MATERIAL SUPPLIED Start Marker

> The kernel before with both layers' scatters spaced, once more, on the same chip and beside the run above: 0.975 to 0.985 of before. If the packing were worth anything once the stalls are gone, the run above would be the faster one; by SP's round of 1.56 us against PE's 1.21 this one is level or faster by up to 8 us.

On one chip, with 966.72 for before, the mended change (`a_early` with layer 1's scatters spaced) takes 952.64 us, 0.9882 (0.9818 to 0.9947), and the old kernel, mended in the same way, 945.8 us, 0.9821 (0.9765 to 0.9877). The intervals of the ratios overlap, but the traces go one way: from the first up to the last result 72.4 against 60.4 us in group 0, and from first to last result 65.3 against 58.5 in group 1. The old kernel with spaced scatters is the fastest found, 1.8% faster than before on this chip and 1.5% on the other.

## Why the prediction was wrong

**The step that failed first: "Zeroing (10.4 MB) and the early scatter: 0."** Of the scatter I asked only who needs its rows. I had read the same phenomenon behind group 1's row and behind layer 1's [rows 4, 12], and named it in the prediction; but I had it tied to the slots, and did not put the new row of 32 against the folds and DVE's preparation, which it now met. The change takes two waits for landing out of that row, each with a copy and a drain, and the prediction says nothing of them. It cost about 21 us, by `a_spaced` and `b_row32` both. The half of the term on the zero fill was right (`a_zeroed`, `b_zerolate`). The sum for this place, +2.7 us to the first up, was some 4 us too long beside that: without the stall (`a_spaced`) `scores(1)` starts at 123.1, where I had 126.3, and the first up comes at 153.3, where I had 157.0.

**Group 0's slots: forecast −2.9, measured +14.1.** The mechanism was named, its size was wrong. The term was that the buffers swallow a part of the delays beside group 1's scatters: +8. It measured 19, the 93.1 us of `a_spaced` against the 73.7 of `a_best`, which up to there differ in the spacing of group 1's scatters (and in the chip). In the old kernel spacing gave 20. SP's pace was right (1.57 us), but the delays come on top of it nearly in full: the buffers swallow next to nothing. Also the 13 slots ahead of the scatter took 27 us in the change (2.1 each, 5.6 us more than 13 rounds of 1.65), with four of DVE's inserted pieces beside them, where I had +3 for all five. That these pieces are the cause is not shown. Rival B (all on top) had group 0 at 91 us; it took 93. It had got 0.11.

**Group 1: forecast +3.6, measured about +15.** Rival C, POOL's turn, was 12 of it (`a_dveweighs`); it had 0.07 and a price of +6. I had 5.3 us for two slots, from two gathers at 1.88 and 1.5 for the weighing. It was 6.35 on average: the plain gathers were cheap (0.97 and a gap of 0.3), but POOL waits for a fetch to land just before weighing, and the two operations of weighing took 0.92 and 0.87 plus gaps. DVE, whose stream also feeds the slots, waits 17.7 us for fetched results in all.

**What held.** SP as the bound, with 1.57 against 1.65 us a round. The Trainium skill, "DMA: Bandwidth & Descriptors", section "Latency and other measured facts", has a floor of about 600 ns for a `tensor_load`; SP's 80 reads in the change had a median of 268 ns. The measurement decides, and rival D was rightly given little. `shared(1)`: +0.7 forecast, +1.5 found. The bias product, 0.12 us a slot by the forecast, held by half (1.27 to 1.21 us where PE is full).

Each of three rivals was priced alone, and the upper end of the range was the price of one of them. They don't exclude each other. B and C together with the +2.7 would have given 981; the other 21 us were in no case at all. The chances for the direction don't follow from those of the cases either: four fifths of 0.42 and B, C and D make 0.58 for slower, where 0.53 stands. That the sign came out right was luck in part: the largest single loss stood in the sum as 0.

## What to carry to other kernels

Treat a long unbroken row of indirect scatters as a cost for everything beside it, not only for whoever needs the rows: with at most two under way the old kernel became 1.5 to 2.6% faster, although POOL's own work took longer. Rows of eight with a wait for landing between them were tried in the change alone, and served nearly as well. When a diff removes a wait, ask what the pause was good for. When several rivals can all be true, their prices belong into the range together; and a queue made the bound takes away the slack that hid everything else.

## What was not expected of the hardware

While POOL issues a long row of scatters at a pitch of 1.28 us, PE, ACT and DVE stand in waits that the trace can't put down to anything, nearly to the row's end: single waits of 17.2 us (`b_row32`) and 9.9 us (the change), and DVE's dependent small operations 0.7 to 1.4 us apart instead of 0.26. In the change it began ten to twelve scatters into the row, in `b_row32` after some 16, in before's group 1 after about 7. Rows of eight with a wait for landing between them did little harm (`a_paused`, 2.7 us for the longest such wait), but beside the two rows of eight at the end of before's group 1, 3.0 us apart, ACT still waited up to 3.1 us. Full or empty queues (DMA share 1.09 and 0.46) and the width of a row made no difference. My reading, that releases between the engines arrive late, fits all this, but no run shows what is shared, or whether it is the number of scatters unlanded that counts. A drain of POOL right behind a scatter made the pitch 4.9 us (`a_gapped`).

MATERIAL SUPPLIED End Marker
MATERIAL SUPPLIED Start Marker

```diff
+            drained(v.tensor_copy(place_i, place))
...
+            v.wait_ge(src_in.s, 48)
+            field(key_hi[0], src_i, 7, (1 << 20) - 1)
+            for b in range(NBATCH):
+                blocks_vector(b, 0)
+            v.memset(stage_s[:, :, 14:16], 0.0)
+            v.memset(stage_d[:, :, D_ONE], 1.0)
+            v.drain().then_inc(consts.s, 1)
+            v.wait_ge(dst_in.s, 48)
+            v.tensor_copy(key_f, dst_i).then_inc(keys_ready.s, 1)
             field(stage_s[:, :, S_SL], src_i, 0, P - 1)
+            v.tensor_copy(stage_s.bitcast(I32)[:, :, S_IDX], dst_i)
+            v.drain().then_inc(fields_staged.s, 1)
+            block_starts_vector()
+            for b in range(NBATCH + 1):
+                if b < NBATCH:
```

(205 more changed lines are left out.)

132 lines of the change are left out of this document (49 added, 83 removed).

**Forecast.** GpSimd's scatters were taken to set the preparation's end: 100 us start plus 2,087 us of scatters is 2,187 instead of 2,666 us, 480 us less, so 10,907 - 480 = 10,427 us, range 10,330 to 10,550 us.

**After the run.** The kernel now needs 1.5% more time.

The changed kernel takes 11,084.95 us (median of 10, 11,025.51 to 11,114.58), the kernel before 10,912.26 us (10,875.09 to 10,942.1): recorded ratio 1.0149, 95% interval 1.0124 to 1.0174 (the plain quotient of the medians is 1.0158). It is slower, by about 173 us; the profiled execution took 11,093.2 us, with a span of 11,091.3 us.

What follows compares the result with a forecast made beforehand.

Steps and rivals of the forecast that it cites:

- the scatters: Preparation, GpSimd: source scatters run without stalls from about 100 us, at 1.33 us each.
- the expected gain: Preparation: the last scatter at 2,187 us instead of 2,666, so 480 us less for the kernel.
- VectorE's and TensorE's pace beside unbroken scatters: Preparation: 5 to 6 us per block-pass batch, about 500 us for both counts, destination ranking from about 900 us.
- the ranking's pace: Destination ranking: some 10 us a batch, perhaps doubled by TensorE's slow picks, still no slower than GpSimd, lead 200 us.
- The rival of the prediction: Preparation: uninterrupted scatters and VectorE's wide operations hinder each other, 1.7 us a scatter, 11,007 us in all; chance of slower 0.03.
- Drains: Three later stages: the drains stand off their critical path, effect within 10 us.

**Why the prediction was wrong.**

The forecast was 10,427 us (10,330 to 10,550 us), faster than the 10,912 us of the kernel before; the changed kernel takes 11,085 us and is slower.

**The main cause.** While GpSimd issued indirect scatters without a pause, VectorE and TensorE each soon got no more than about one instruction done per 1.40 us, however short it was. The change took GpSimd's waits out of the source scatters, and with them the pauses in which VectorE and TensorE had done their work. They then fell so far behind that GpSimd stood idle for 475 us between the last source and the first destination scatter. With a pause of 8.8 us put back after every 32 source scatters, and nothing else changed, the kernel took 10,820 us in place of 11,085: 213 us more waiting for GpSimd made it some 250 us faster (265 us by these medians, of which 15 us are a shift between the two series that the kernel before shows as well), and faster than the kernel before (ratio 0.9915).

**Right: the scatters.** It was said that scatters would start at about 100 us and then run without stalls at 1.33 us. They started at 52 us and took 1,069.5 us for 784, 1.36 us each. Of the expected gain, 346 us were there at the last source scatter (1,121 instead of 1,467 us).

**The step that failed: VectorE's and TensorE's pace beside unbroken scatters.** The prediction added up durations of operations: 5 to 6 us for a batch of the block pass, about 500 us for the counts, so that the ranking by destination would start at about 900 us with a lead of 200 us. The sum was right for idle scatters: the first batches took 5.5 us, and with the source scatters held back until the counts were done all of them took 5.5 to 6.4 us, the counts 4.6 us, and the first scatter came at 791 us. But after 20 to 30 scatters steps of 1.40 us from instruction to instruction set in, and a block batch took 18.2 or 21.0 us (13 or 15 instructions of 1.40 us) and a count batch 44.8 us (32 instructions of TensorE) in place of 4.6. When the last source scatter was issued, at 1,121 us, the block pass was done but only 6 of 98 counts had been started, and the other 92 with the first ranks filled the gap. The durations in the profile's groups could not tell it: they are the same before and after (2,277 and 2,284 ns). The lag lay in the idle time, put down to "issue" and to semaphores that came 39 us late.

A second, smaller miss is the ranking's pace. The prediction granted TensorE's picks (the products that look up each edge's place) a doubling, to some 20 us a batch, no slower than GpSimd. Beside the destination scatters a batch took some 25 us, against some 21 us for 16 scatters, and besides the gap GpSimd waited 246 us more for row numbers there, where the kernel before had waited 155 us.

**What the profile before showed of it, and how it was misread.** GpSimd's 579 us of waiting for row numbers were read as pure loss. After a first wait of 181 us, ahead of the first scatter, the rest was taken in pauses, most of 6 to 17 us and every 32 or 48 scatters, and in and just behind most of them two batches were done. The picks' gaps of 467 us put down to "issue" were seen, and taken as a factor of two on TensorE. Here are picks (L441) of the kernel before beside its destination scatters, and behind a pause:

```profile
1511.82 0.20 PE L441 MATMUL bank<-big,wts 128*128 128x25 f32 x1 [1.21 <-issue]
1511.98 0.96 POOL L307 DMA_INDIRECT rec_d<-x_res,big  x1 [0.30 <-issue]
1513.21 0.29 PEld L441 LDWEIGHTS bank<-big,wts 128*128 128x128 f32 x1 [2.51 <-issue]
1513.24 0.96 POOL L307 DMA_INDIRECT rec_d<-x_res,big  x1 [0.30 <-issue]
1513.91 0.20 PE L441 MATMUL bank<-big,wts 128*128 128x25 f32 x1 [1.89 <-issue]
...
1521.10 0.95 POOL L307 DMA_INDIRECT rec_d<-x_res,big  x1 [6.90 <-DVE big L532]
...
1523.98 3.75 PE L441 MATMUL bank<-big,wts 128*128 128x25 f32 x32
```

MATERIAL SUPPLIED End Marker

> **AIM OF THE EXERCISE**:
Scan the records for the word "taken". Copy each line where it turns up.

> **EXPECTED OUTPUT**:
**Forecast.** GpSimd's scatters were taken to set the preparation's end: 100 us start plus 2,087 us of scatters is 2,187 instead of 2,666 us, 480 us less, so 10,907 - 480 = 10,427 us, range 10,330 to 10,550 us.
**What the profile before showed of it, and how it was misread.** GpSimd's 579 us of waiting for row numbers were read as pure loss. After a first wait of 181 us, ahead of the first scatter, the rest was taken in pauses, most of 6 to 17 us and every 32 or 48 scatters, and in and just behind most of them two batches were done. The picks' gaps of 467 us put down to "issue" were seen, and taken as a factor of two on TensorE. Here are picks (L441) of the kernel before beside its destination scatters, and behind a pause:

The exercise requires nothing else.